Tuesday, 30 September 2014

Languages (and Lack Thereof)

One of the best things about the West Midlands is the diversity of people that can be found here; there are slightly more than one million people living in Birmingham and almost a quarter of these were born outside of the UK. I like to think that the small snapshot of Birmingham life I see in the hospitals represents a charming microcosm of the Midlands and, if you allow me a small extrapolation, is something of a model of our terrific multicultural and international planet.

Most recently I’ve been placed in West Birmingham, an area of high ethnic diversity even for the midlands – overall only 53% of Birmingham residents identify as “White British” compared with 92.4% of those from nearby Worcestershire. 

According to a Telegraph article from last year there are over a hundred languages spoken by school children in Birmingham. (As is always the case with internet articles, best to ignore the comments. Here they are even more reactionary, right wing and racist than you might expect given this newspaper.) This rich complex of languages spoken is fascinating,  but occasionally leads to some interesting communication problems.

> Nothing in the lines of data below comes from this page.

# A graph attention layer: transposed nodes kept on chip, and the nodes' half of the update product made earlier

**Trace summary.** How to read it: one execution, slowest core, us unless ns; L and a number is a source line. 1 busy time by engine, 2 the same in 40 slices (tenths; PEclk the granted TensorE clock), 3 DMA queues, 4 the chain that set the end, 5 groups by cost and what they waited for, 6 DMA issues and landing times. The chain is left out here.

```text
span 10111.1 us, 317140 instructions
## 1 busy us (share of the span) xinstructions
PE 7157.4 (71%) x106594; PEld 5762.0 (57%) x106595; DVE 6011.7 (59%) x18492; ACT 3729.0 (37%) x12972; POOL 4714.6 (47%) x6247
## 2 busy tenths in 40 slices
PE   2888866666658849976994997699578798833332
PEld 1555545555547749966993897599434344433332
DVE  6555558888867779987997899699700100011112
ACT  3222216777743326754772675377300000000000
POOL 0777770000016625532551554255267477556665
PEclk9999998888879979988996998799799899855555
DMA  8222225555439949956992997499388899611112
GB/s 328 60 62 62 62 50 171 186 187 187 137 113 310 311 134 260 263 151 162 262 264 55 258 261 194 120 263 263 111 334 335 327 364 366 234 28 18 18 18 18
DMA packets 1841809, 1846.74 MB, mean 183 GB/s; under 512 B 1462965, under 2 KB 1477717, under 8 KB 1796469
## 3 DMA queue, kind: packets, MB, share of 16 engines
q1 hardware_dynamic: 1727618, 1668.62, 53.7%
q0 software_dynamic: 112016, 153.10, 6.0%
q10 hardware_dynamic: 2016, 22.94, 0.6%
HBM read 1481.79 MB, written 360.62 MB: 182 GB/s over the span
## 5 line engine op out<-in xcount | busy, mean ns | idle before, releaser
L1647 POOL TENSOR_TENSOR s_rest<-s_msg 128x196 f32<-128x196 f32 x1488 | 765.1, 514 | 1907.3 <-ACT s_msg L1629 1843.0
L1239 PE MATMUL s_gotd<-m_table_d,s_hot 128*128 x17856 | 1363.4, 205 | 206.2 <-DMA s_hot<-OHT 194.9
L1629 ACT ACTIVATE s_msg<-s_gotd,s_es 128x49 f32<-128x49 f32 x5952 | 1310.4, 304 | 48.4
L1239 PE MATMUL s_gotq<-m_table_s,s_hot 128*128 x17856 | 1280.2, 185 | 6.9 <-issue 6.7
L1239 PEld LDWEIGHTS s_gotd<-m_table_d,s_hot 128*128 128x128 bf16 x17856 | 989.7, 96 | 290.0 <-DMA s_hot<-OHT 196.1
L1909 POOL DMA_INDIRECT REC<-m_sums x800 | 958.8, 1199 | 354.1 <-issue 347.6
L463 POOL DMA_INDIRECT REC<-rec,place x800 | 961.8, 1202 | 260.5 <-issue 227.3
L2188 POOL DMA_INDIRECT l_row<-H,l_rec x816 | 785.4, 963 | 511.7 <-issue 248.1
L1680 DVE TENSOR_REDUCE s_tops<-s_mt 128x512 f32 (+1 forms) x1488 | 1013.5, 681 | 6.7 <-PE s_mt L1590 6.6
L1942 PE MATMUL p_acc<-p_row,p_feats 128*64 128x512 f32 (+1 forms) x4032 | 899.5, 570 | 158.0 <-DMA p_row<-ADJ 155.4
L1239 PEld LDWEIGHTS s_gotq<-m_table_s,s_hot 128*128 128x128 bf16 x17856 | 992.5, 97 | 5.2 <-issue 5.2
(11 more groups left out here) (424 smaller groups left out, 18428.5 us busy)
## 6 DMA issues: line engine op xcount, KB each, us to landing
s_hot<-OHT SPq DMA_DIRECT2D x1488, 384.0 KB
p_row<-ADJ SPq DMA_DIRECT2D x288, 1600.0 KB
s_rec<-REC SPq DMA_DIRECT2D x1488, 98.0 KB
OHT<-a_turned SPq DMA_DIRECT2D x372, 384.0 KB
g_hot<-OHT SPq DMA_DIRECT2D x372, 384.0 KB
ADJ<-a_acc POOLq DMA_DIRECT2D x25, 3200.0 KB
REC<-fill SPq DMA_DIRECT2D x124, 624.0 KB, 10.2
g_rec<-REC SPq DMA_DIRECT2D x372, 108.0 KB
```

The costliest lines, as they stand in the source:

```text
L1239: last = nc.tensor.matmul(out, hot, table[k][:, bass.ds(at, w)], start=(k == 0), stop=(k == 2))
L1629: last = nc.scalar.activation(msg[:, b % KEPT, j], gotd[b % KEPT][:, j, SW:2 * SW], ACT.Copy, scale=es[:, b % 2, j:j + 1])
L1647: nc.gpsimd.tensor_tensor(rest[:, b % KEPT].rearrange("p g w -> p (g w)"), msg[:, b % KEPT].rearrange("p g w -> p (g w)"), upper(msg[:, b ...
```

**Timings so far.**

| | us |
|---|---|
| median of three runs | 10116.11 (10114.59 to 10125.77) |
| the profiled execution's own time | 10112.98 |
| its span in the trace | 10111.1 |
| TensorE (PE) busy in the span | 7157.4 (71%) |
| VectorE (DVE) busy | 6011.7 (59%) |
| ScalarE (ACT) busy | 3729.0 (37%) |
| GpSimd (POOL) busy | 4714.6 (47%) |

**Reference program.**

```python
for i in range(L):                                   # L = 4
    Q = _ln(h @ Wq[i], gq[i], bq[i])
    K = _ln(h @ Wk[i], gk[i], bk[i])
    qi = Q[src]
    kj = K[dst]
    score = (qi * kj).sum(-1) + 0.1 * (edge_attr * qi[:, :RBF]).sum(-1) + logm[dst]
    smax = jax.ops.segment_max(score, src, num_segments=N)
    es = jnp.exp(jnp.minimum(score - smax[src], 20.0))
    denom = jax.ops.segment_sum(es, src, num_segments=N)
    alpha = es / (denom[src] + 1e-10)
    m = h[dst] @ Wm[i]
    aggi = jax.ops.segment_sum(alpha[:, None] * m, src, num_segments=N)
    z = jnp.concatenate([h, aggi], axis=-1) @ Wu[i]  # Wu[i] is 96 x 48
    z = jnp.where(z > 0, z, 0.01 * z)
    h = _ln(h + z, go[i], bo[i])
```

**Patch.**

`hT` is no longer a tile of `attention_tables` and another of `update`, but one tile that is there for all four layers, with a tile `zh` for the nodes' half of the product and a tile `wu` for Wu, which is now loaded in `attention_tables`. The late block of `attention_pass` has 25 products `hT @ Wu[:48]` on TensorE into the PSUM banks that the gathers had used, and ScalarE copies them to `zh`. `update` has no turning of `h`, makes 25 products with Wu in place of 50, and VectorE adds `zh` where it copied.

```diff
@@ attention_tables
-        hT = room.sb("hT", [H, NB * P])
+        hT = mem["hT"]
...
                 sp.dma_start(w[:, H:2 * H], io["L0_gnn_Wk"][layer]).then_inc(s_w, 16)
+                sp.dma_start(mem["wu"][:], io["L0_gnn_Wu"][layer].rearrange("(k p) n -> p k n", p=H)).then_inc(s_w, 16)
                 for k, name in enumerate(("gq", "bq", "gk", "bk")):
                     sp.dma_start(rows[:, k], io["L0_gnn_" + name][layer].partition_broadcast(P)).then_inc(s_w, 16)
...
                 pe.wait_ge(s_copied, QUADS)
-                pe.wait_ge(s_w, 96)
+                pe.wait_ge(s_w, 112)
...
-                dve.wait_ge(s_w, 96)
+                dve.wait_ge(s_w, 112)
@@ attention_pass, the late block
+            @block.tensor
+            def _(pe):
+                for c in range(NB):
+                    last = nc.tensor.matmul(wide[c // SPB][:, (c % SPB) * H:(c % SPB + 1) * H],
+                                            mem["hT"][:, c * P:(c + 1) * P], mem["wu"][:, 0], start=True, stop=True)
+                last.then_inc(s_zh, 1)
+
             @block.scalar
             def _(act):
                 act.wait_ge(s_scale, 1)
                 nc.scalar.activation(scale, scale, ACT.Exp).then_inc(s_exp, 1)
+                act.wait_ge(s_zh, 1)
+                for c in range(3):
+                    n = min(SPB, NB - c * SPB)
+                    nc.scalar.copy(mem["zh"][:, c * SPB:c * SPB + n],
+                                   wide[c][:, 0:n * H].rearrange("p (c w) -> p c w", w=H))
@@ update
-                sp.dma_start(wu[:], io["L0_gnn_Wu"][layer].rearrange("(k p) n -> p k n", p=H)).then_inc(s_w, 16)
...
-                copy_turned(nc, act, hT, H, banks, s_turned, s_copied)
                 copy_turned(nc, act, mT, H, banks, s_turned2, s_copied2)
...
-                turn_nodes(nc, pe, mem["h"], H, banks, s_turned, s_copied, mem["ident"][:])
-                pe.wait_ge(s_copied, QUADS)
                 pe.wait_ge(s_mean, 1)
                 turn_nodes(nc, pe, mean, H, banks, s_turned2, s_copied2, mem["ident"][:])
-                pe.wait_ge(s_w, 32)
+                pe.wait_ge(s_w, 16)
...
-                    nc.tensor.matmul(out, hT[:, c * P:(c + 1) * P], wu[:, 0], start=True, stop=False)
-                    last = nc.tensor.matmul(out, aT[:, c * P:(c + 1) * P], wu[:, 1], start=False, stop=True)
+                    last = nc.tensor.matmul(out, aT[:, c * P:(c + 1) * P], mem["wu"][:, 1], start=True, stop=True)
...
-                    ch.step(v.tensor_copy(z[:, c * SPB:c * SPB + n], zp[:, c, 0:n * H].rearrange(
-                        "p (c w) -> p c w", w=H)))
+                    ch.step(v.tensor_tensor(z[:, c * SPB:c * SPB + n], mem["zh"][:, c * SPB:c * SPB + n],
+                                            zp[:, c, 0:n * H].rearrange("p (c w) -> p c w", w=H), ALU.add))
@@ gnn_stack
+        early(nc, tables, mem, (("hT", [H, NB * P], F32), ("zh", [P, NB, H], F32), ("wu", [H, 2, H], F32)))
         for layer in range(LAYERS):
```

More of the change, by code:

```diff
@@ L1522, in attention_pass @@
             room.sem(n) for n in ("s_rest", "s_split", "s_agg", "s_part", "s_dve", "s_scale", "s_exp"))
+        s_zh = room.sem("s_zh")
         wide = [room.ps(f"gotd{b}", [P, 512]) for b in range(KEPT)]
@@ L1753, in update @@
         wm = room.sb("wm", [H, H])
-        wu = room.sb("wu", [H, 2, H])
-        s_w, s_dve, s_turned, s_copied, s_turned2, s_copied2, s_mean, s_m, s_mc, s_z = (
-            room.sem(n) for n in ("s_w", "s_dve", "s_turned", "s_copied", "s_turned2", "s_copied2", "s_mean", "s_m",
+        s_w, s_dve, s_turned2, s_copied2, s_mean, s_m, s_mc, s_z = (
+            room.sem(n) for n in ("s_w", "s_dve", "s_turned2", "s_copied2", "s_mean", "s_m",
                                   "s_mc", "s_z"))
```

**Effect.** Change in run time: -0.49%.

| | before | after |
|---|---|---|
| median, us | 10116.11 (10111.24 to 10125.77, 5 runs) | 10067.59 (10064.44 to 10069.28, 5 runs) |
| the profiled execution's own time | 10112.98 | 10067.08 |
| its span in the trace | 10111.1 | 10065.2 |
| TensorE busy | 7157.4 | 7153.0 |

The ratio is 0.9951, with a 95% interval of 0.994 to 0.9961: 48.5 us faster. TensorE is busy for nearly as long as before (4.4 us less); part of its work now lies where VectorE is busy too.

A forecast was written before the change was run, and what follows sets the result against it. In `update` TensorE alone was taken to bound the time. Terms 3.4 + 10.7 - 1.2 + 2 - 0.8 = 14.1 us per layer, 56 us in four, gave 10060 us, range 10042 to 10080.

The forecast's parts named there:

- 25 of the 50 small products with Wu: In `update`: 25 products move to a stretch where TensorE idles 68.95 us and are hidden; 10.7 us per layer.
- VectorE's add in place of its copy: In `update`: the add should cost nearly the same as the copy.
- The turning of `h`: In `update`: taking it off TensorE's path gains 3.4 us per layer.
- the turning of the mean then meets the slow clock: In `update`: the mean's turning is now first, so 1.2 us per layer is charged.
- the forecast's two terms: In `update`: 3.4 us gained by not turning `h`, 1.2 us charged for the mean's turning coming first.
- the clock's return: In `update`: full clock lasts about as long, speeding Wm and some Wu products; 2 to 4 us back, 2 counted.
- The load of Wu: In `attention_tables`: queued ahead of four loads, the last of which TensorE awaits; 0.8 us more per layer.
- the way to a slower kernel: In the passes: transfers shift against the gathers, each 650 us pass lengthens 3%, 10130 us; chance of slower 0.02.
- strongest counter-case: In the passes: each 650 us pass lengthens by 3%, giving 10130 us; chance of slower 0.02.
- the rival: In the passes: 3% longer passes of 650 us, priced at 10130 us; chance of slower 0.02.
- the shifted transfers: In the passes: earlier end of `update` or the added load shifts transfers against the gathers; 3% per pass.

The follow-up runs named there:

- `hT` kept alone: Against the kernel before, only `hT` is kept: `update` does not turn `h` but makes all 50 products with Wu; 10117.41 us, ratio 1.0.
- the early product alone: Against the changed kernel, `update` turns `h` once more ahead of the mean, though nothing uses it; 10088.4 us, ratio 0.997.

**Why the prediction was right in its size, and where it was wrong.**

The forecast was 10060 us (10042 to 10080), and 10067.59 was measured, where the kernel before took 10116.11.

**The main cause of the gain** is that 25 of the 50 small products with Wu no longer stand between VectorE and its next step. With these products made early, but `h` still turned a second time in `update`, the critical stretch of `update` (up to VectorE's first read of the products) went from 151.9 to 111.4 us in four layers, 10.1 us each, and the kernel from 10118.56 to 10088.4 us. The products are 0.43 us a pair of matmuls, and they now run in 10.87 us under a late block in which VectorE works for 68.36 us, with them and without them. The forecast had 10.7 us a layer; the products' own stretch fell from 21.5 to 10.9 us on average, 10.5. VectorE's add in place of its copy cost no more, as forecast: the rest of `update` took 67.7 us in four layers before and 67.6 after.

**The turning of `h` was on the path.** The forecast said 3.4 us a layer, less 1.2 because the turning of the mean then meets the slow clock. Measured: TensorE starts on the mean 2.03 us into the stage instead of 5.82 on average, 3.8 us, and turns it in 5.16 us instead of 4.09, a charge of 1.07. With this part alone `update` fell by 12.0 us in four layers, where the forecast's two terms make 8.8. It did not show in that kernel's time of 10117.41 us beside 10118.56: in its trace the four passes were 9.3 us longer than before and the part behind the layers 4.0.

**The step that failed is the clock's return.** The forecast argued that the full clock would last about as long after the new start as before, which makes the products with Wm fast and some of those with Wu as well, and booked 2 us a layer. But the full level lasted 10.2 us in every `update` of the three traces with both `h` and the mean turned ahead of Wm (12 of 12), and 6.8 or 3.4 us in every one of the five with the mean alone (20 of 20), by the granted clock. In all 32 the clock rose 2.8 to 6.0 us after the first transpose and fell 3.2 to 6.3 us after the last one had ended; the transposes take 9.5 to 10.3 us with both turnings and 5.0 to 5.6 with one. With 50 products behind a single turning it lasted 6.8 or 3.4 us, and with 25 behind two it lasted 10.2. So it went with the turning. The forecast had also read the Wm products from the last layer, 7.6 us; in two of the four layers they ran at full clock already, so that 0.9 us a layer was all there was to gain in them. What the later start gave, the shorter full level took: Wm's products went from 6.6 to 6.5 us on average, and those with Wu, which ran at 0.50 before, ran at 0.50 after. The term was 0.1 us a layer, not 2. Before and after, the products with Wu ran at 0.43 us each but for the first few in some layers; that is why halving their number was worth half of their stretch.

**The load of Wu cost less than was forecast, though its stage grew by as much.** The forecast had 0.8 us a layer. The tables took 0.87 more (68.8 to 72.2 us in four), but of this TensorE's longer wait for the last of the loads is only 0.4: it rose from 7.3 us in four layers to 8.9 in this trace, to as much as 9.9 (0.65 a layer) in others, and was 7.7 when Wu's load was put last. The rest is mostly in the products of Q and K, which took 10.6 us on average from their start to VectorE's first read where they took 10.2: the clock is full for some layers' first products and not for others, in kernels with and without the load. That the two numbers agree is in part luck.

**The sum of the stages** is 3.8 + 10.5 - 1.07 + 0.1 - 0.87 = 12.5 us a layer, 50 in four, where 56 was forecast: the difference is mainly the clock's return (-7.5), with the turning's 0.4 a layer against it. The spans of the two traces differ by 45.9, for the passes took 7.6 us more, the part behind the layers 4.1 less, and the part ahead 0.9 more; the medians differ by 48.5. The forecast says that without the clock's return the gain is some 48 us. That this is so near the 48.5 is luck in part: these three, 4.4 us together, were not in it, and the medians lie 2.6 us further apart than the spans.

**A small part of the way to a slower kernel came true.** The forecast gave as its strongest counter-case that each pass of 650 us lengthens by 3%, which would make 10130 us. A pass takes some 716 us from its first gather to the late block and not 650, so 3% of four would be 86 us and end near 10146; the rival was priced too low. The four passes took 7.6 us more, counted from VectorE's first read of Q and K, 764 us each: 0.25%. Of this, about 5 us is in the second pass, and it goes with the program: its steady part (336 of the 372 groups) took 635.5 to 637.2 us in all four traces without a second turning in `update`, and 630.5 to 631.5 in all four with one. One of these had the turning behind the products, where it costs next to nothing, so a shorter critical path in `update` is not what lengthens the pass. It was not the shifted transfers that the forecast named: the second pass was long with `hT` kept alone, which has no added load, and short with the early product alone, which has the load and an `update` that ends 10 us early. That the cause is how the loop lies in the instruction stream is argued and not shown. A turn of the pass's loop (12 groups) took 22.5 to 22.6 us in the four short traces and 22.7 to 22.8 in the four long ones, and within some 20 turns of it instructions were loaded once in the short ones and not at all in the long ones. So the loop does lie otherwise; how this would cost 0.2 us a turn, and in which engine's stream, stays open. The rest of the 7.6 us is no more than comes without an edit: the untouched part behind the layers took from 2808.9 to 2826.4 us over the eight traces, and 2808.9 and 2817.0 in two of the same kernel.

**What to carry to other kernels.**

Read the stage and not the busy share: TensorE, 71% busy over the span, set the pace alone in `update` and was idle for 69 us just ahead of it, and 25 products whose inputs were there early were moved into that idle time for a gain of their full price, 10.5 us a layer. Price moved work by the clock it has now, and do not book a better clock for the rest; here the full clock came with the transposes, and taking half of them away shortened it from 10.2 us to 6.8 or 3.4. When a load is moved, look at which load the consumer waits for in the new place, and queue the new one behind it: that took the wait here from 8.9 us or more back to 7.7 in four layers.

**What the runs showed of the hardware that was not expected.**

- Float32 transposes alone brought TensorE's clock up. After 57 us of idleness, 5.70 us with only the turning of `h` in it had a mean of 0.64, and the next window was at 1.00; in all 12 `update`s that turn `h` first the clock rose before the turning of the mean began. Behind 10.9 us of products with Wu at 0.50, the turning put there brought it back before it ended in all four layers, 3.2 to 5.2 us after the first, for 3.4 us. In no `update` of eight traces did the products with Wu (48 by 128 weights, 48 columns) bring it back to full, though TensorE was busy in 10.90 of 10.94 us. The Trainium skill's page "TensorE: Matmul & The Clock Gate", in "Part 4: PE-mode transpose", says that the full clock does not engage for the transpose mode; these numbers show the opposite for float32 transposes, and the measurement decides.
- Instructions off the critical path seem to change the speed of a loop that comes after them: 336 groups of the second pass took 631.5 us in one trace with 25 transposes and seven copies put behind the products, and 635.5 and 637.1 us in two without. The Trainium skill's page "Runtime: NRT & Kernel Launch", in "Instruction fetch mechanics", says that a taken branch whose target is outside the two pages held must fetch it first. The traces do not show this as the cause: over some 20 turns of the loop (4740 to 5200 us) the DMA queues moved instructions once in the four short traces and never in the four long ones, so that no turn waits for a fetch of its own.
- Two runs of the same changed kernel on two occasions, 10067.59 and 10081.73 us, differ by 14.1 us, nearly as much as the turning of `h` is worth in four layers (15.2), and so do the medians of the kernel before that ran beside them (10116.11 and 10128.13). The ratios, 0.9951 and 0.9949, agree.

For example, I have a few Asian friends (see I can’t be x-ist some of my best friends are x), and I’m often jealous when they’re able to whip out some language skills and converse with some of the patients better than I can. However I especially enjoy when patients and staff assume language based upon someone’s appearance or skin tone, so there are a few medical students getting frustrated by their daily apologies and explanations that no, sorry, I only speak English. Now and then I fake offense when patients assume that I won’t be able to speak Urdu just because I’m white(ish), though it would be more convincing if I learnt some phrases to justify this.

Almost always patients will speak very good English even if it is their second language, though occasionally they will require some clarification through a linguistically talented staff member or understanding relative. Sometimes translators are booked too, especially for outpatient’s appointments, though sometimes this seems unnecessary. I remember a series of appointments during my psychiatry placement where a translator was duly booked every week for a completely mute schizoprenic patient, whose partner could speak perfect english anyway.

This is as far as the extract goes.